#20: The Last Of Toronto Mayors Race/Thanks To All/Returning Soon

The time has come to wish the new Mayor and Council well and to put Toronto Mayors Race to bed.

I thank everyone who read the first 19 posts of the Here & Now In Parkdale blog, which were subtitled Toronto Mayors Race. Thanks also to those who followed on twitter.com/TOMayorsRace. More thanks to those who provided information about City Hall and those who read and corrected drafts of TOMR posts.

I’m taking a few weeks off from posting. On January 20th, 2011, Here & Now in Parkdale will return.

H&NIP will be a compendium of what is on my mind: questions, answers, praises and condemnations, a few jokes and riddles, and other concise ramblings. There will be sections of my novel, Afterwards.

You can easily subscribe to H&NIP by clicking on the RSS link. You will receive new posts on your desktop or by email.
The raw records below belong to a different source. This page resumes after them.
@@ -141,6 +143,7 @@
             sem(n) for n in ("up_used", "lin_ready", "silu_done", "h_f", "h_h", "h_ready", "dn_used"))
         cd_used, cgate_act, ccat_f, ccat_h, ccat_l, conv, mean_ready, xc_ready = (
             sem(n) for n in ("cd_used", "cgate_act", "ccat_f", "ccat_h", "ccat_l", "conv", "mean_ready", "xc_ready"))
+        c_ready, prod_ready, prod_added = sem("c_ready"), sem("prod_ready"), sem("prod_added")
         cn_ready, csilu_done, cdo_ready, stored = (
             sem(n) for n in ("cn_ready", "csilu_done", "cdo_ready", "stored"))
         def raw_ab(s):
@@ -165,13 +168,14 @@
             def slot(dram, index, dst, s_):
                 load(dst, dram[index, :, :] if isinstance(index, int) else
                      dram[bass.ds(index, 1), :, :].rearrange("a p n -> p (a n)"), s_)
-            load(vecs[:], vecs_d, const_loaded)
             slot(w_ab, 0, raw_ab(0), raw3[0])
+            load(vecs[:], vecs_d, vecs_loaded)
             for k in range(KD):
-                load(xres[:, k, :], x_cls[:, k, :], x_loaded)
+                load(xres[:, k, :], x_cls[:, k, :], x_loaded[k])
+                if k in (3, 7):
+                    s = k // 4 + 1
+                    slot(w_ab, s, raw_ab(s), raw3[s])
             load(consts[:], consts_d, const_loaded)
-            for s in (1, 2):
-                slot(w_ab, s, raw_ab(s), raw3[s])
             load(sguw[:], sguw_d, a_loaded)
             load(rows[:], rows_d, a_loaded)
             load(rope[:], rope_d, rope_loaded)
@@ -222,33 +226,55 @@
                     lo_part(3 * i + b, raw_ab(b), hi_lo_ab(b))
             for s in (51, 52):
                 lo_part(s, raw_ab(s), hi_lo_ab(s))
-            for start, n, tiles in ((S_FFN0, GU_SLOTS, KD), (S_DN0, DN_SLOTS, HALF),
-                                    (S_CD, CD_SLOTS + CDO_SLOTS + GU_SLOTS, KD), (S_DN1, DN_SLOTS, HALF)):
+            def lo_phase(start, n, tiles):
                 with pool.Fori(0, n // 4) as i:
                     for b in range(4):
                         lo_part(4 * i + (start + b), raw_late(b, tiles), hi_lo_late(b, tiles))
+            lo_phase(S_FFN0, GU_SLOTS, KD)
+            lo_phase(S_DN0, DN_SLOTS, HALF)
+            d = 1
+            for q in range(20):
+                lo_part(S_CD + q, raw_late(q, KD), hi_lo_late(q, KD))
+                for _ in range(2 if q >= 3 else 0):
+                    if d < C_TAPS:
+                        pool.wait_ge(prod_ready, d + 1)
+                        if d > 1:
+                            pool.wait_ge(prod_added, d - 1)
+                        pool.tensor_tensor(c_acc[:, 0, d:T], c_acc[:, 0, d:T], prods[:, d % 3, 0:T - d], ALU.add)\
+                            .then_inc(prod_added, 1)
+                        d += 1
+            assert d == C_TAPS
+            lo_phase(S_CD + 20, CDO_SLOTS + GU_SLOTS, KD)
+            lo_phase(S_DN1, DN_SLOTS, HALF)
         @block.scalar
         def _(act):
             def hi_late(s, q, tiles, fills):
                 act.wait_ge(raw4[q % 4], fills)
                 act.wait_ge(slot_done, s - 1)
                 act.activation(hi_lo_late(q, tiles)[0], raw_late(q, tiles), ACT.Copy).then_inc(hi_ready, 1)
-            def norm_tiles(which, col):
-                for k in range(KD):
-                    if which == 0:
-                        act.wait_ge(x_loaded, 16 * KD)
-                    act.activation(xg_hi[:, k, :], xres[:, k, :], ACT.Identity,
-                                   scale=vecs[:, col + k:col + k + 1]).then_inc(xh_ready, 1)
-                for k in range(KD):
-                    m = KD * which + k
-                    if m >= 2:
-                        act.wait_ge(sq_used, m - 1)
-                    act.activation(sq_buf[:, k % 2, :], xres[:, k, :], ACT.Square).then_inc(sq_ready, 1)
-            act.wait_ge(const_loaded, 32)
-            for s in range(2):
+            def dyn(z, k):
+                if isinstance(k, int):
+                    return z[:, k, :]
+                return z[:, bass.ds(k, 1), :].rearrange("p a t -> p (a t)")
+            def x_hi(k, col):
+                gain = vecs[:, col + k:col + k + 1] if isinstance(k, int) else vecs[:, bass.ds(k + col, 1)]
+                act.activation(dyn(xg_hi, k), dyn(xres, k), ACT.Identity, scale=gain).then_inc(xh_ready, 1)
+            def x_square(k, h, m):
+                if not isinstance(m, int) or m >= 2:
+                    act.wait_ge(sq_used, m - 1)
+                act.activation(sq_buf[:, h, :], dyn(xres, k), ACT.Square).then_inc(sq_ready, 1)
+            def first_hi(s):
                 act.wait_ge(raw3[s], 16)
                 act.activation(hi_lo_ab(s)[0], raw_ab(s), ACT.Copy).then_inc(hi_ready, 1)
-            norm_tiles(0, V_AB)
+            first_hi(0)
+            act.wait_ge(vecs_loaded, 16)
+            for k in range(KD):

I’m looking forward to your comments in 2011.

Thank you.

Clair Culliford

#19: To The New Mayor & Council (Part 6)

Council Should Have a Professional, Impartial Speaker

The Toronto Council Speaker chairs Council meetings. The Speaker is the moderator of debate in Council. She or he decides who may speak, rules on Council procedures, and has the power to discipline Councillors.

The Speaker is a Councillor that has been chosen by Councillors for the position.

The Speaker may vote, speak, move a motion, etc., as a Councillor, provided she or he first vacates the Speaker’s chair.

The Speaker is expected to be neutral and to make decisions based on Council rules and procedures rather than on personal preferences.

In practice, a Speaker is selected by either left or right wing Councillors, whichever there happen to be a majority of in Council. There is no reason to think that a Speaker will always play fair.

There is no reason to have a Councillor as Speaker.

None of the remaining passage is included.